3.2 Measure of political uncertainty

The key variable of interest for this study is political uncertainty. Prefecture-city official turnover provides an ideal measure for two main reasons: (1) prefectural-level governments are the lowest hierarchy that has the right to make local policies and rules and thus they have a substantial impact on firms' operation; (2) prefectural-level governments are also the highest hierarchy that has direct impacts on local economic affairs, such as urban infrastructure development and urban land usage and supply. Many of these affairs touch on daily business operations. Furthermore, many prefectural-level government officials serve for very short periods although their nominal term is typically five years (Ni, 2019). Finally, using prefectural-level rather than province-level turnover can help us better control for local economic conditions with a matched sample approach. We, therefore, take advantage of the frequent prefecture-city official turnover in China. We construct a dummy variable TURNOVER  to indicate the nature of prefecture-city official turnover. TURNOVER is equal to one if either the city head or mayor is changed in year t, and zero otherwise. Also considering the inauguration date of the new official, if an official change occurs in the first (second) half of year t, the turnover is considered as occurring in year t (year t+1) because it takes time for the new official to exert any influence on the local economy (Li & Zhou, 2005).

3.3 Empirical model

To test our hypotheses, we augment Anderson et al.'s (2003) model by including the interaction terms of the prefecture-city official turnover, TURNOVER. In addition, we explicitly control for firm-level characteristics that are known to affect the degree of cost stickiness, including asset intensity, employee intensity, and an indicator for the prior sales decline. Furthermore, the model also includes the interaction terms of two prefecture-city level economic factors, i.e. GDP growth and unemployment rate. To test the impact of political uncertainty on cost stickiness, our baseline model is shown as below [8]:

(1)ΔlnXOPRn,i,t=β0+(β1+β2TURNOVERn,t+β3GDPn,t+β4UNEMPn,t+β5lnANITn,i,t+β6lnEMPINTn,i,t)ΔlnSALEn,i,t+(β7+β8TURNOVERn,t+β9GDPn,t+β10UNEMPn,t+β11lnANITn,i,t+β12lnEMPINTn,i,t+β13LAGDn,i,t)Dn,i,t×ΔlnSALEn,i,t+εn,i,t
where the subscripts n, i and t index prefecture-city, firm and year; ΔlnXOPR is the log-change in operating costs; ΔlnSALE is the log-change in deflated sales; TURNOVER is the prefecture-city official turnover as defined earlier; GDP is the prefecture-city's GDP growth rate; UNEMP is the prefecture-city's unemployment rate; lnANIT is asset intensity defined as the log ratio of assets to sales revenue; lnEMPINT is employee intensity defined as the log ratio of the number of employees to sales; D is a dummy variable that equals to one if deflated sales decrease in year t, and zero otherwise; LAGD is an indicator for a decline in prior sales that equals to one if sales decreased in year t1, and zero otherwise. Recall that a negative sign of the coefficient of ΔlnSALEn,i,t×Dn,i,t indicates the sticky behavior of operating costs.

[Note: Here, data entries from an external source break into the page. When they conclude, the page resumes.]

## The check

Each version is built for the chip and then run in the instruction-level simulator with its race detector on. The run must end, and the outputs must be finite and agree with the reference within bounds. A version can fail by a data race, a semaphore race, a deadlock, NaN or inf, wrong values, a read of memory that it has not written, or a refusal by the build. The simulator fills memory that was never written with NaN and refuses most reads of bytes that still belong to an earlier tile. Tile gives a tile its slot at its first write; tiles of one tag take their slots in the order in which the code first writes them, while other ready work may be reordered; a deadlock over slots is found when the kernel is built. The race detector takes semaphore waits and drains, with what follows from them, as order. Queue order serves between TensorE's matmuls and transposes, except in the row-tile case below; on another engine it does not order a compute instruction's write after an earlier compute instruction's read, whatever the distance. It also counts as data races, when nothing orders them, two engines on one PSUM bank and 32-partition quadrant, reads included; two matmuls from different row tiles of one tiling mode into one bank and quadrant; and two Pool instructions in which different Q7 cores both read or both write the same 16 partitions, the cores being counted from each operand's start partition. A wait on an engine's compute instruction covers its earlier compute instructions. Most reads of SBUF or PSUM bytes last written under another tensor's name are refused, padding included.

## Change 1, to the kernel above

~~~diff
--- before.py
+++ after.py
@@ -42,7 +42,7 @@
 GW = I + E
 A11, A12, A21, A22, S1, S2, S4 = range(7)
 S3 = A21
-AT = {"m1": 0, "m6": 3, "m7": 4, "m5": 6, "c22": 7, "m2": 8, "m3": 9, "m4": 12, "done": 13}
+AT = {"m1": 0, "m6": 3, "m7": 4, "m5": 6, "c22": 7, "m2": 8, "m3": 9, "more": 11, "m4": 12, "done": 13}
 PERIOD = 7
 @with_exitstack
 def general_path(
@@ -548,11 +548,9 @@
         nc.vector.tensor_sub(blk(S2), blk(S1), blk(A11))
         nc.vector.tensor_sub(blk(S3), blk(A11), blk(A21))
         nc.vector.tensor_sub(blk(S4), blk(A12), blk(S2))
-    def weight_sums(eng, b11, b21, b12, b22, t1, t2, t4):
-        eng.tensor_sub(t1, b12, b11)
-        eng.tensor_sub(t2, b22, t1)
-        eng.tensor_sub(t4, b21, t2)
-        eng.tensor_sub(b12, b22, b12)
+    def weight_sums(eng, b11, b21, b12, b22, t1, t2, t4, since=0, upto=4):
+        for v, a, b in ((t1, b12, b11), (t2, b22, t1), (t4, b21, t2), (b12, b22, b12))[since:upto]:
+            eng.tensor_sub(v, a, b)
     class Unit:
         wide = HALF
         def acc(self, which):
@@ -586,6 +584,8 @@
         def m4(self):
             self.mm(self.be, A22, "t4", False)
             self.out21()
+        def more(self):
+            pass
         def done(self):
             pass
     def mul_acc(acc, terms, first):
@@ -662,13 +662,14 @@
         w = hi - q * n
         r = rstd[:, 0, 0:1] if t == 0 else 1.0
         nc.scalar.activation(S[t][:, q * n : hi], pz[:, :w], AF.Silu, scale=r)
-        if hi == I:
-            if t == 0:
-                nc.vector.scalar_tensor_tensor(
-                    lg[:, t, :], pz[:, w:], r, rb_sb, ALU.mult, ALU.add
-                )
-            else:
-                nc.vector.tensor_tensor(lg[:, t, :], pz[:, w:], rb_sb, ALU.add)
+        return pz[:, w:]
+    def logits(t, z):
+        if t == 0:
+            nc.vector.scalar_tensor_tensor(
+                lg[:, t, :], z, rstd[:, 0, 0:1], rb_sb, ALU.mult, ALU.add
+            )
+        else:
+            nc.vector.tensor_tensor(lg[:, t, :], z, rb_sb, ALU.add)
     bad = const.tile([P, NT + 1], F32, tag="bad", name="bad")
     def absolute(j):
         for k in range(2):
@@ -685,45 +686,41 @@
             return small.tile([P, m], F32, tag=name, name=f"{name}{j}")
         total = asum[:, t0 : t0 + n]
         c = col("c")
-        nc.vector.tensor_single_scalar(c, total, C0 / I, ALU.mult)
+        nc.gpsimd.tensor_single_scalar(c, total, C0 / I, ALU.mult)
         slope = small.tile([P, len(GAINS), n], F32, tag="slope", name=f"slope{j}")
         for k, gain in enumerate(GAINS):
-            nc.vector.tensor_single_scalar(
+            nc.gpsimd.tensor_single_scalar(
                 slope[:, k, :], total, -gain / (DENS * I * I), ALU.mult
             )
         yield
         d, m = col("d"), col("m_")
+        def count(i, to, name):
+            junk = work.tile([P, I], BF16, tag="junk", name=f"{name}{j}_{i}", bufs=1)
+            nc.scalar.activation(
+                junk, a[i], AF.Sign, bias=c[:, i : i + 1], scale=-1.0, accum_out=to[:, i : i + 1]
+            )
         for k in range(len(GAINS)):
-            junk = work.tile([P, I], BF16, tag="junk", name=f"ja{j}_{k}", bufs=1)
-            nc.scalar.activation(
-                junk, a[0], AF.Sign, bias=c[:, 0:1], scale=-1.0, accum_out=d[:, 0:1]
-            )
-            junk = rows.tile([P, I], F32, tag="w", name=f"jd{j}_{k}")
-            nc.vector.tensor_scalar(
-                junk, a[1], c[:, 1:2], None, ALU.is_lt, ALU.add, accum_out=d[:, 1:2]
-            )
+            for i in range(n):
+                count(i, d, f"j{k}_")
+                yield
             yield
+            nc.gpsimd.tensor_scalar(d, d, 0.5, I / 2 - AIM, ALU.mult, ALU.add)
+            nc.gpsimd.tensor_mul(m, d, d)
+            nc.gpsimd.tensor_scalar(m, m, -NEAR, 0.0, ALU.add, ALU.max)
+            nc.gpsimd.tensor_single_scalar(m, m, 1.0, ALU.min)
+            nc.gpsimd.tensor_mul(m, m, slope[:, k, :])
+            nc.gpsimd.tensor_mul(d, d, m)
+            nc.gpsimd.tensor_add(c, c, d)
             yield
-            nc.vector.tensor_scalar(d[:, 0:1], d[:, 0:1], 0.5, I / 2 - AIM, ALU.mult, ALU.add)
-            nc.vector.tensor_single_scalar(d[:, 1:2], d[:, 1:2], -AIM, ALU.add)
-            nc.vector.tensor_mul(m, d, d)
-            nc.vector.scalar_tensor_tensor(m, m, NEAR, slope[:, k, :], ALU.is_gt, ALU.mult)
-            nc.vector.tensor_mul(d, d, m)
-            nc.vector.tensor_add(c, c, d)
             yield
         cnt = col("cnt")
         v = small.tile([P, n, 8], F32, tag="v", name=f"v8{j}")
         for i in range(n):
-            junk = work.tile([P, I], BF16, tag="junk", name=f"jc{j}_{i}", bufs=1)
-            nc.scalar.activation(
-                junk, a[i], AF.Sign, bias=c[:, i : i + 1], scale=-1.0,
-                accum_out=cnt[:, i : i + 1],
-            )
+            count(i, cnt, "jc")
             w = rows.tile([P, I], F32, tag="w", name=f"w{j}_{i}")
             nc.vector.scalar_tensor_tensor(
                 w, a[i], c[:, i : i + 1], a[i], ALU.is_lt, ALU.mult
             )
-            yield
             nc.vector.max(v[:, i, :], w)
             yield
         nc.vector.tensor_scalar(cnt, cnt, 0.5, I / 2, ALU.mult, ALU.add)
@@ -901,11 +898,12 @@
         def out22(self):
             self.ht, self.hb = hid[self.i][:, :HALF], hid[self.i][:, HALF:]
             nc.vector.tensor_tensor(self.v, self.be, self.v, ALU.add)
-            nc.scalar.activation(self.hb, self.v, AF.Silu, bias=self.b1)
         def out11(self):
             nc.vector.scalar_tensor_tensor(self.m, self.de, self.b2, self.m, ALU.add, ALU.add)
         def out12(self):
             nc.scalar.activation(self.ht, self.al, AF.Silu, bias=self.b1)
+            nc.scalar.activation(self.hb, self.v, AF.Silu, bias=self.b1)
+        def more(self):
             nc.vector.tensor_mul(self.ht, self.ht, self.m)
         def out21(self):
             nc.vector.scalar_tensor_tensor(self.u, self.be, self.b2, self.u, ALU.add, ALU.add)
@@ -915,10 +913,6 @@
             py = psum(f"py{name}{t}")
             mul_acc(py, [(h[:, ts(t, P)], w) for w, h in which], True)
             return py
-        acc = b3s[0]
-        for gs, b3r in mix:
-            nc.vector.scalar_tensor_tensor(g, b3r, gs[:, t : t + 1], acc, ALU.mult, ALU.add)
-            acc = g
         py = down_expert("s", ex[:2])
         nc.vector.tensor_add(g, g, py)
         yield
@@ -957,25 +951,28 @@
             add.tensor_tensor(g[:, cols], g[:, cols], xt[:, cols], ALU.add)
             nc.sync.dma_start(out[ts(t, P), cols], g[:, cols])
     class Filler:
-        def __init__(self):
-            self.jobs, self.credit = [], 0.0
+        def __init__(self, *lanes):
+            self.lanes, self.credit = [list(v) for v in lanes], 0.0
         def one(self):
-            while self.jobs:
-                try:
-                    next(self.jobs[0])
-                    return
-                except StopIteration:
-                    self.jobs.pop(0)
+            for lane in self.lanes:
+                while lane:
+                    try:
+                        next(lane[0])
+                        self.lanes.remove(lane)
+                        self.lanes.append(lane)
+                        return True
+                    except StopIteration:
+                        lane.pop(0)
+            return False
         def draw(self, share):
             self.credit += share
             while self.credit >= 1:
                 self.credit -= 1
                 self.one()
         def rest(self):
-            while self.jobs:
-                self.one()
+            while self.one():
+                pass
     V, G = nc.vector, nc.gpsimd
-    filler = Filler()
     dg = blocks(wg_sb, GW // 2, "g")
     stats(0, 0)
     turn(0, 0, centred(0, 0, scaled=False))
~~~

Under our H1, we expect that the coefficient estimation for β8 is significantly negative, implying the positive relationship between political uncertainty and cost stickiness. In addition, we expect β9<0 and β10>0 because managers are likely to regard sales decreases as transitory (permanent) and adjust committed resources downward to a smaller (larger) degree when the economic condition is strong (poor). As Anderson et al. (2003) note, asset intensity, and employee intensity are empirical proxies for the magnitude of adjustment costs faced by the firm. Accordingly, we expect β11<0 and β12<0, to the extent that both capture the magnitude of downward adjustment costs. Finally, we expect β13>0, given that managers have a pessimistic expectation regarding future sales when sales decline occurs in successive periods, which in turn decreases the degree of cost stickiness.

4. Empirical results

4.1 Descriptive statistics

We present the distribution of sample observations by year from 2000 to 2018 in Panel A of Table 1. The sample period encompasses 20,392 firm-year observations, with the most (2,060) in 2018 and the least (457) in 2000. Panel B presents the distribution of prefecture-city official turnover ratio by year. The average turnover ratios of city heads and city mayors are 29.01 and 29.63%, respectively [9]. In column (3), we report the distribution of the key variable TURNOVER. The five highest turnover years are 2002, 2003, 2015, 2017 and 2018, and most surround the national election years (2002, 2007, 2012 and 2017). This pattern raises a potential concern that the prefecture-city official turnover captures the national election effect. We address this concern later in the section of robustness checks.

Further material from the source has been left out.